1. Adoption of any contraceptive method among non-users was associated with a greater reduction in unintended pregnancy rate than adoption of LARC among women using a less effective method.
2. Among current contraceptive users, adoption of long-acting reversible contraception (LARC) was associated with a decrease in unintended pregnancy rate.
Evidence Rating Level: 2 (Good)
Study Rundown: Unintended pregnancies comprise approximately half of all pregnancies in the United States. Women who are unmarried, less than 15 years old, and of lower socioeconomic status are more likely to experience unplanned pregnancy.

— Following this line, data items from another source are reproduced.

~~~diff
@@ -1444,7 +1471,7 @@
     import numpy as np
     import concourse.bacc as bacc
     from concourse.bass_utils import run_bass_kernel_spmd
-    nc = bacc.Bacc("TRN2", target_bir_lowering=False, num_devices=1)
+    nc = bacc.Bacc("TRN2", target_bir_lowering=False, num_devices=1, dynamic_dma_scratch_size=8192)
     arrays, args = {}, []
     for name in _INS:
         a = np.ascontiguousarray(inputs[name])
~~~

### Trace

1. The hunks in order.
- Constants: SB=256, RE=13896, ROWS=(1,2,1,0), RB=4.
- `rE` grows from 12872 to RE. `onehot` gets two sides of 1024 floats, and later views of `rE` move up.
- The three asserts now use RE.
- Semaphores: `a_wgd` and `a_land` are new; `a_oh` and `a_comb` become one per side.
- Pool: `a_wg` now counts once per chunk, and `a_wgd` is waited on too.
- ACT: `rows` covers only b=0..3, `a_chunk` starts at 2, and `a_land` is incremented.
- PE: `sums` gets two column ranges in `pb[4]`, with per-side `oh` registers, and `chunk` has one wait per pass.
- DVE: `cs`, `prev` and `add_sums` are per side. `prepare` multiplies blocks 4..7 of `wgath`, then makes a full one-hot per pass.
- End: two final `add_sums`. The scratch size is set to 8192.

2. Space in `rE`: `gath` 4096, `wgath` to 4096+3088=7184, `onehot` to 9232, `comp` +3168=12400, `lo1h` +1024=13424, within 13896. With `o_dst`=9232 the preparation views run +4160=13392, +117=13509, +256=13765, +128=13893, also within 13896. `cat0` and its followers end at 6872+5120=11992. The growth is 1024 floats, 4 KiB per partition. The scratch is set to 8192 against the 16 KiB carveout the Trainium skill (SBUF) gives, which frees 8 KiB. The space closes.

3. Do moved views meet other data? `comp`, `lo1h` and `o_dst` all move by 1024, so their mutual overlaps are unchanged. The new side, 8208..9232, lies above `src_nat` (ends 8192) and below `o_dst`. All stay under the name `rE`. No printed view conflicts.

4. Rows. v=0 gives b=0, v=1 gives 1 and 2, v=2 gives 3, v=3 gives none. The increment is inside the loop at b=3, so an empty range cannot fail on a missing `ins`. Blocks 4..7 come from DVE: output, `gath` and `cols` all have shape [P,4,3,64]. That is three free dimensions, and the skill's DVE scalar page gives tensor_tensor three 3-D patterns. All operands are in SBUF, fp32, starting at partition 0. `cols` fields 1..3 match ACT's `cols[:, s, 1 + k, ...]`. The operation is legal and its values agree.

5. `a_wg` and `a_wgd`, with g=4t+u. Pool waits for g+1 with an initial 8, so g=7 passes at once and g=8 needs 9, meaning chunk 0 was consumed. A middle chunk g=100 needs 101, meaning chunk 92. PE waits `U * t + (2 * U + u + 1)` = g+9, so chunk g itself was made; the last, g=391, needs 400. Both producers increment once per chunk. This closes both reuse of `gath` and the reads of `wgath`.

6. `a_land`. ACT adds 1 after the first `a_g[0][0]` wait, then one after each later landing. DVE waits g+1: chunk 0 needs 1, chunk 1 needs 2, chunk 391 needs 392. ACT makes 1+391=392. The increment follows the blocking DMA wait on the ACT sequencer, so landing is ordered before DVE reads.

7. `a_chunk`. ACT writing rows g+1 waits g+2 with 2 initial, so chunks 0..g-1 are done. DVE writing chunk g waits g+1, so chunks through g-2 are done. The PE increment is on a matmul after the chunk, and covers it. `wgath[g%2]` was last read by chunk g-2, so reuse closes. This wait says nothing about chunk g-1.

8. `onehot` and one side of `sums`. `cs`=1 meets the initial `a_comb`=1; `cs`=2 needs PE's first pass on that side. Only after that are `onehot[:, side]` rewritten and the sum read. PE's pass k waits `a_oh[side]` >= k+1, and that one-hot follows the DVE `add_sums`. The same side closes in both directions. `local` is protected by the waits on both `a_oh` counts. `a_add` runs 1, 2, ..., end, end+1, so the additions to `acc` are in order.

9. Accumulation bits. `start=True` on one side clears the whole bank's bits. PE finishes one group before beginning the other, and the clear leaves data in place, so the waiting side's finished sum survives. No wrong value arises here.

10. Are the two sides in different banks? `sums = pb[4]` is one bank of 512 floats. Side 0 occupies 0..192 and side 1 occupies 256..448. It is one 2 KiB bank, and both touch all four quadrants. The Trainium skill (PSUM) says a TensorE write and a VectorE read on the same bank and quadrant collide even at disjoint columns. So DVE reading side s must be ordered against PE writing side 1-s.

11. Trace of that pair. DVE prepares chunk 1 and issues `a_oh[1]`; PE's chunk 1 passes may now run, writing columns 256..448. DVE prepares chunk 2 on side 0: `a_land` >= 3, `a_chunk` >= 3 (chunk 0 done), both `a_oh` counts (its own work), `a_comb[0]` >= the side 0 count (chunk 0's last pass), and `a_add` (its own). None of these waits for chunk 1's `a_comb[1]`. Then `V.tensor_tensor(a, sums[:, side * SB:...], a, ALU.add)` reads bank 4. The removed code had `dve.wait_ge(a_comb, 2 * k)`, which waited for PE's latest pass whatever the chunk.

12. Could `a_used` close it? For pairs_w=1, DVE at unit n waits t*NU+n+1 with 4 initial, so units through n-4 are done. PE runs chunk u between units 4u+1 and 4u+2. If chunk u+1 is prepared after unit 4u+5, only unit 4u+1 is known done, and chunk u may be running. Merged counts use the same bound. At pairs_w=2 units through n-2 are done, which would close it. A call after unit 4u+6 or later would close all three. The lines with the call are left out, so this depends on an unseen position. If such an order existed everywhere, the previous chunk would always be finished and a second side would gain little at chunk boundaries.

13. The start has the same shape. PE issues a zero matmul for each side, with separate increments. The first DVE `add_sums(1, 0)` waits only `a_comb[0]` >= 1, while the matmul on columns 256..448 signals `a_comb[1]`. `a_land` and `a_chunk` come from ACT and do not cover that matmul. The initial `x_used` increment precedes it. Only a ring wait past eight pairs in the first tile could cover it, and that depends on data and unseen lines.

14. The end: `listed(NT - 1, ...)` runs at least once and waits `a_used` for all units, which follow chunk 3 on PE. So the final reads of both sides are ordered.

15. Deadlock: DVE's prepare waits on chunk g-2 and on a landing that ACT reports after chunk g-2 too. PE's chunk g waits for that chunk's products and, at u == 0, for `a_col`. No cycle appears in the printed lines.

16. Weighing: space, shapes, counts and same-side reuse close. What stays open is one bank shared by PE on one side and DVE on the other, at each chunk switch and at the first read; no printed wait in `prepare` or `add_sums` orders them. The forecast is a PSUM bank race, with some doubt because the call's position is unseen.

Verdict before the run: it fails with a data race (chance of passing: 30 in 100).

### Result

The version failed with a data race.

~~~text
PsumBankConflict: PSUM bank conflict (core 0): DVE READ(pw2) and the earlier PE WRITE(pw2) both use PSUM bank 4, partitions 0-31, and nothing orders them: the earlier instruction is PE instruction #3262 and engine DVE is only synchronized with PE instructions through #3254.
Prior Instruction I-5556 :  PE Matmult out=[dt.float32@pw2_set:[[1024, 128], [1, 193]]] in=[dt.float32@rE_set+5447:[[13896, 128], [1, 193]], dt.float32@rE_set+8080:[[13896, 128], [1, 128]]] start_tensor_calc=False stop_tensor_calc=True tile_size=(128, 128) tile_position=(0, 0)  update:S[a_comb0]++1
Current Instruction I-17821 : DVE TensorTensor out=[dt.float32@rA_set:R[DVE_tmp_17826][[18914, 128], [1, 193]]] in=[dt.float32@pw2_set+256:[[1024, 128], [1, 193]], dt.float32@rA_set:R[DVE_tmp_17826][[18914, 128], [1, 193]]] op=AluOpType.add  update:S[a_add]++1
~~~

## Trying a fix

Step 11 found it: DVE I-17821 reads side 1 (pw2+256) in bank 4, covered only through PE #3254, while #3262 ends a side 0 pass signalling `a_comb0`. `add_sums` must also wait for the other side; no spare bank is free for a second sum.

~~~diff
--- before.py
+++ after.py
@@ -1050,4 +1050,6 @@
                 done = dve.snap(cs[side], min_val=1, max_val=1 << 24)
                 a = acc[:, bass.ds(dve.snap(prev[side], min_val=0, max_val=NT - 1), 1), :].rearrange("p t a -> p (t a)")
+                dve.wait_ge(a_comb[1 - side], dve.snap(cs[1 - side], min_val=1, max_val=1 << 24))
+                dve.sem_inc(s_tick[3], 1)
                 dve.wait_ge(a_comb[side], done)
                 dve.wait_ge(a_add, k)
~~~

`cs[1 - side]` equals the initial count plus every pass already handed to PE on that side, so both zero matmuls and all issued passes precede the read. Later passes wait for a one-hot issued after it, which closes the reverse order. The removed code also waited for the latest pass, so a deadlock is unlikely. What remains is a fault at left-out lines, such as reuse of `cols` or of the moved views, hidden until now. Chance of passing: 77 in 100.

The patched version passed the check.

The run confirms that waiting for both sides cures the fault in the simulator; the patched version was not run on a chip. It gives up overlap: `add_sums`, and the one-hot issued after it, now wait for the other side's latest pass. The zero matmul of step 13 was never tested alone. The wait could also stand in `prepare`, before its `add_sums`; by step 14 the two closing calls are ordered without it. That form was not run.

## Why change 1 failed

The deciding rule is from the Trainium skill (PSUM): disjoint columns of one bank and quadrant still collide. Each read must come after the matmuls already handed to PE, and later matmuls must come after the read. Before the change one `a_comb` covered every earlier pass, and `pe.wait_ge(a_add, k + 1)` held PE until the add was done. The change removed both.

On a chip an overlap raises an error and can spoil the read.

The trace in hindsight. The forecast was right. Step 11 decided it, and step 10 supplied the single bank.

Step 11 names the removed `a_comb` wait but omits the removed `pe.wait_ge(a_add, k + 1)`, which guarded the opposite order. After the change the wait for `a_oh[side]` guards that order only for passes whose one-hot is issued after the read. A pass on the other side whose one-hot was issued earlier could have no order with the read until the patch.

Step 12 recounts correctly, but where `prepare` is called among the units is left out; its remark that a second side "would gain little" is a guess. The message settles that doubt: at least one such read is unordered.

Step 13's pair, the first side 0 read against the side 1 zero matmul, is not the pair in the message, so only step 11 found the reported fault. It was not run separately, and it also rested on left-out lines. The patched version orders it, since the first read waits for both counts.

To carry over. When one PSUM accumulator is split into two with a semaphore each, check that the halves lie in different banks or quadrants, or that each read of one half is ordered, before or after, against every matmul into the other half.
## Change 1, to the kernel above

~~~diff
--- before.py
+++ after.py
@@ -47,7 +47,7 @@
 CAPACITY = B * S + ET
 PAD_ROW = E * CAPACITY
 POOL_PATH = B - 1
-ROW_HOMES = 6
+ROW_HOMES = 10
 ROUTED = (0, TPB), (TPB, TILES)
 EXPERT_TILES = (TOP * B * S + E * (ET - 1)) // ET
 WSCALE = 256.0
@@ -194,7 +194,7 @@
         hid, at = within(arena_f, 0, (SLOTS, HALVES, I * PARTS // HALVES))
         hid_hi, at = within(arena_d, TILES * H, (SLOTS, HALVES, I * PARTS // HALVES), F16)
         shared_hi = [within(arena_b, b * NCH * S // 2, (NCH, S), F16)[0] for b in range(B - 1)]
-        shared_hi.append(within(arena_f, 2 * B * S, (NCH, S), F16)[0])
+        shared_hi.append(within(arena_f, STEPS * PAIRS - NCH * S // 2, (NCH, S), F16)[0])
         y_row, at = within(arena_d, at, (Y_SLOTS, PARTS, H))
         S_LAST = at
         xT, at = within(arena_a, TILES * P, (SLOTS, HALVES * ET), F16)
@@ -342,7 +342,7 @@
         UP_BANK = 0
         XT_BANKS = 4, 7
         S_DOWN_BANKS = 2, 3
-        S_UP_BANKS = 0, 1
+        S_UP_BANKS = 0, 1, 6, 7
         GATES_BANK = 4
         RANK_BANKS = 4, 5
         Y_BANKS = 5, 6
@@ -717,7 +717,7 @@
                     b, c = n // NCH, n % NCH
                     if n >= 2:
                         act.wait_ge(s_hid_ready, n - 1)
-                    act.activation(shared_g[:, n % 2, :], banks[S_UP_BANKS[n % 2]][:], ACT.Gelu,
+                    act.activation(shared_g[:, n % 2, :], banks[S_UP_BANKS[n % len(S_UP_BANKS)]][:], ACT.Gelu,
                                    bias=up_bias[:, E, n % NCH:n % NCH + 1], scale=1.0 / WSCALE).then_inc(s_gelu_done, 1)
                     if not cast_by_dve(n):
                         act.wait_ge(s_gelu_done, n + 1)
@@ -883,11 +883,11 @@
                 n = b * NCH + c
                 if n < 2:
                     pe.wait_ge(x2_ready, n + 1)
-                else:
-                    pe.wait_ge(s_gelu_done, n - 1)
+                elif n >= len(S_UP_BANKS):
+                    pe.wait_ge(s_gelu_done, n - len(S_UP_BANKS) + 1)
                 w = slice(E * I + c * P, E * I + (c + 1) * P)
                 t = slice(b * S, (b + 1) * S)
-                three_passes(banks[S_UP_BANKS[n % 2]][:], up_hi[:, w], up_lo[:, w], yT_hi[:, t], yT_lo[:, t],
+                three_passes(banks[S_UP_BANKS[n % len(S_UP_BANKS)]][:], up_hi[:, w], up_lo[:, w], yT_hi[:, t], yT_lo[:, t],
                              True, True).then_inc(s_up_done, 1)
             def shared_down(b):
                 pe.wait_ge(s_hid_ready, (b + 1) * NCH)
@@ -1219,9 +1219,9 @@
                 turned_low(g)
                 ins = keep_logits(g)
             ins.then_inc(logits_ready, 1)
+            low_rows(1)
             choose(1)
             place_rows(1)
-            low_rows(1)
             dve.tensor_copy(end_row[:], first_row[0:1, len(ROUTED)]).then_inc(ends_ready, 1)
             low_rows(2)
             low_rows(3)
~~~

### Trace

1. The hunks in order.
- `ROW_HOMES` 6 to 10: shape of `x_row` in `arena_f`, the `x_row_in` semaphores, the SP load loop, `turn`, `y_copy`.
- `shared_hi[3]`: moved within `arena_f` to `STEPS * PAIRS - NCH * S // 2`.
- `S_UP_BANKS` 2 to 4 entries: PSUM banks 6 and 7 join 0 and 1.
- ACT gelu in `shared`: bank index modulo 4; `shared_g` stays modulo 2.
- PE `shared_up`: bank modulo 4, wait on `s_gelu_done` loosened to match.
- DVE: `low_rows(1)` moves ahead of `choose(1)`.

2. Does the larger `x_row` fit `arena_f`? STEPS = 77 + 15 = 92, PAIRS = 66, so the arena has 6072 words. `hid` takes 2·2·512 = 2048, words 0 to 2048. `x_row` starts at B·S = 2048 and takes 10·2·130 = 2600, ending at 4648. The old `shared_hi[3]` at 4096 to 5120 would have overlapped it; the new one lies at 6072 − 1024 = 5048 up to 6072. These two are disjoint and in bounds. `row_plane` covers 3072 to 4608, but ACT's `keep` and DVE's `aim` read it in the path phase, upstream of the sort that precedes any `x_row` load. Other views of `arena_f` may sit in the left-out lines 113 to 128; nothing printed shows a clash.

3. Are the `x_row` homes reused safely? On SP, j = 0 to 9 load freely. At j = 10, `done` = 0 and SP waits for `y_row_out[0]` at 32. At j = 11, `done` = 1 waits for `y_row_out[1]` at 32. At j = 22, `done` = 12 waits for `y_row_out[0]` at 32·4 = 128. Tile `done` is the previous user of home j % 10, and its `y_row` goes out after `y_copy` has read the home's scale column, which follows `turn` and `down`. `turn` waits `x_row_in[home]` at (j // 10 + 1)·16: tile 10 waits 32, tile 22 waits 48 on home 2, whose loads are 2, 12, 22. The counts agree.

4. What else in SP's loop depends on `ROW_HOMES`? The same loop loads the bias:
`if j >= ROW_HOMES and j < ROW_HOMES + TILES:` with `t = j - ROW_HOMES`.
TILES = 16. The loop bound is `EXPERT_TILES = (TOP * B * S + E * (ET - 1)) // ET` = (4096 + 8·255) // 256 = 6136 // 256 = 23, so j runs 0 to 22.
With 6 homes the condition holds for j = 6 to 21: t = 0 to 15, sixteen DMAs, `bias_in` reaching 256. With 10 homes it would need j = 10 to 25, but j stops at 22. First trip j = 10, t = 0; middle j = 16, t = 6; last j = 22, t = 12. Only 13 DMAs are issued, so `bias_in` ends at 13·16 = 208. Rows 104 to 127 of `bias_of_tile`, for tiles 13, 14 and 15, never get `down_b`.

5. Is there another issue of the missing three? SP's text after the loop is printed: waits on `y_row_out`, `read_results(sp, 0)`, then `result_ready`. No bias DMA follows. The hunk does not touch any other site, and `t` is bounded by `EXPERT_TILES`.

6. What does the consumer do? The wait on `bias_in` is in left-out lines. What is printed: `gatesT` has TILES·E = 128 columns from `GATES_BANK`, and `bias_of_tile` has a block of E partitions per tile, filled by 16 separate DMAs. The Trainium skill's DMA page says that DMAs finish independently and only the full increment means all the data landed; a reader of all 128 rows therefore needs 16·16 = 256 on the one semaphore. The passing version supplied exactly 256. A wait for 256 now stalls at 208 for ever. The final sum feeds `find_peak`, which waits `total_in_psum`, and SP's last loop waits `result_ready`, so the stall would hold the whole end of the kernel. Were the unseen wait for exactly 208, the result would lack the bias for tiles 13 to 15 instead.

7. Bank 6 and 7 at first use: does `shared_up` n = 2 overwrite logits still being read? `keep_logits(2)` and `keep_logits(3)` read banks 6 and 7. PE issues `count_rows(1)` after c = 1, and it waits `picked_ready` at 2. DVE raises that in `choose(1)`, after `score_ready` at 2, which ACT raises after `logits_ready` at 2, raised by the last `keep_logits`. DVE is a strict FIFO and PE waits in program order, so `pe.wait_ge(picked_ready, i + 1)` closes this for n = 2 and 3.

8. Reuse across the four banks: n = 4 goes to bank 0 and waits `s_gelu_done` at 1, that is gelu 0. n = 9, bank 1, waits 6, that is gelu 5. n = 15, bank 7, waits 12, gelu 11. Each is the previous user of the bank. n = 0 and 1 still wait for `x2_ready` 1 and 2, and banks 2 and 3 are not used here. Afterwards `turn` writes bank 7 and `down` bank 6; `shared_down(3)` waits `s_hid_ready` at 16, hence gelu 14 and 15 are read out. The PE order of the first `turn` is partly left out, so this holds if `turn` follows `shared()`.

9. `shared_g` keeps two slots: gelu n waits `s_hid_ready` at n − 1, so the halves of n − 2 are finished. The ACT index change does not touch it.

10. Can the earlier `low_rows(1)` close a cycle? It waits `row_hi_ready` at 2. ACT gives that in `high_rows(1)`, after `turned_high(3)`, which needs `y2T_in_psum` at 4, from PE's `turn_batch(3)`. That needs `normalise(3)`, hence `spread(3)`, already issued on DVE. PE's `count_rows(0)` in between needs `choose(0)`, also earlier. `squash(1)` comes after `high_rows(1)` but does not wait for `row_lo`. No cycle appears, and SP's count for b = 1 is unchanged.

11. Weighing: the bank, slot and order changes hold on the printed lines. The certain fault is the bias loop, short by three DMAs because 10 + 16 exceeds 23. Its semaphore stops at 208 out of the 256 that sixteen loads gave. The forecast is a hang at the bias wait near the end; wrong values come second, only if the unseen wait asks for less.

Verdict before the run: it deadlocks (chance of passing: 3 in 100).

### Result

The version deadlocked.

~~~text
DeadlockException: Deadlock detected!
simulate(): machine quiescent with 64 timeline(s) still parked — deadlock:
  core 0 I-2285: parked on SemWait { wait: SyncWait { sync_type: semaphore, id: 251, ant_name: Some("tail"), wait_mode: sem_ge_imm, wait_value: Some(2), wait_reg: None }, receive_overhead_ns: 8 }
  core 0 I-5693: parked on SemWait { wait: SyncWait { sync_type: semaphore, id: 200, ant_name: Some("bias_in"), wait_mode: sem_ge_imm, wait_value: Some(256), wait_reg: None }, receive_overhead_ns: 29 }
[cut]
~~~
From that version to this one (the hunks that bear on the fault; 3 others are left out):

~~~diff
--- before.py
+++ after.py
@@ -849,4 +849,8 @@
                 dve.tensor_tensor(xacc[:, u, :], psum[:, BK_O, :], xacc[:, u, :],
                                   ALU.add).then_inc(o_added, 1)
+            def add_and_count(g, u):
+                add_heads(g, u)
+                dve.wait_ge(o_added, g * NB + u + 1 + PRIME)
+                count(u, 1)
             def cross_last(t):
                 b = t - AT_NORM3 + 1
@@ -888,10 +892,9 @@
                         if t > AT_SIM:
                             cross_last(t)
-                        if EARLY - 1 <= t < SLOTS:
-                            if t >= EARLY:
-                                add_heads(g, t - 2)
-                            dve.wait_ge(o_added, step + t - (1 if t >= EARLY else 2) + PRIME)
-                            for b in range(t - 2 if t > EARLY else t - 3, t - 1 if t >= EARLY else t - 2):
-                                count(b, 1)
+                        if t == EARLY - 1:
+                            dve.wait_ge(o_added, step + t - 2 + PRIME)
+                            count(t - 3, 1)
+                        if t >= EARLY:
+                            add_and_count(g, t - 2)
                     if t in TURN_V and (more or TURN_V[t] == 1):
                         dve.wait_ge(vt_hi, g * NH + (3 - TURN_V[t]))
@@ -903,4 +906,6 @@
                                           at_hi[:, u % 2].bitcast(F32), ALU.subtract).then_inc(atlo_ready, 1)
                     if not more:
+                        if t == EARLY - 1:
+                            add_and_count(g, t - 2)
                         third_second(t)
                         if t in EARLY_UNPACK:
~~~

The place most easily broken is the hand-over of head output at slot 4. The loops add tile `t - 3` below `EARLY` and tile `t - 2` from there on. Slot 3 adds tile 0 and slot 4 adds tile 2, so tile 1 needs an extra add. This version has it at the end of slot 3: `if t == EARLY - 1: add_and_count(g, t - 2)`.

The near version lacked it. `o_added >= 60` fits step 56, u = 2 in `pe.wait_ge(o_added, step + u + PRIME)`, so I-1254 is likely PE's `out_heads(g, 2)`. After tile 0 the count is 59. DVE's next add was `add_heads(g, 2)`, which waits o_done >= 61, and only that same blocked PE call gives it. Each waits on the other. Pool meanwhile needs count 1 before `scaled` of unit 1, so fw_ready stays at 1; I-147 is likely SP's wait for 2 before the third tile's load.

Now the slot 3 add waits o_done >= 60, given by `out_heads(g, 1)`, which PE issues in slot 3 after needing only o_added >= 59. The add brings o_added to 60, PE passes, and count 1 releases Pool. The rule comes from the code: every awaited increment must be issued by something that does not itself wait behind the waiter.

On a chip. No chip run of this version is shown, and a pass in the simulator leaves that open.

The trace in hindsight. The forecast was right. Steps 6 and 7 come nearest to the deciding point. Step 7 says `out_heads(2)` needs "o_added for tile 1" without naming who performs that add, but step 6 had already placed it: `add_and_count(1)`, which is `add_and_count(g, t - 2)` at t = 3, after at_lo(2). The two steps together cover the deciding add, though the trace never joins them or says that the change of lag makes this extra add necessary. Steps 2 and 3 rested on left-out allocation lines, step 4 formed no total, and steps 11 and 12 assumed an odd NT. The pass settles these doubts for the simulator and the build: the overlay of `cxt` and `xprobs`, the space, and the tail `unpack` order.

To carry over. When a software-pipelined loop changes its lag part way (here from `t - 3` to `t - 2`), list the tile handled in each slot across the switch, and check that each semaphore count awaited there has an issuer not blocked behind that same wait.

While many unplanned pregnancies are also undesired and are terminated, continued pregnancies are associated with significant infant and maternal morbidity. As such, significant efforts have been made to increase the use of LARC, such as intrauterine devices (IUDs) and implants, to decrease the rate of undesired pregnancies. Previous research demonstrated that risk of pregnancy in women using a LARC method is significantly lower than in women using less effective methods, such as oral contraception (OCP) and condoms. However, the population-level effects of choices regarding contraception have been less well studied. In the present work, authors performed simulations to evaluate the impact of adoption of any contraceptive method among non-users and the impact of choice of method among current users. They found that adoption of any method of contraception among non-users was associated with a greater reduction in the incidence of unintended pregnancy than adoption of LARC among users of less effective methods.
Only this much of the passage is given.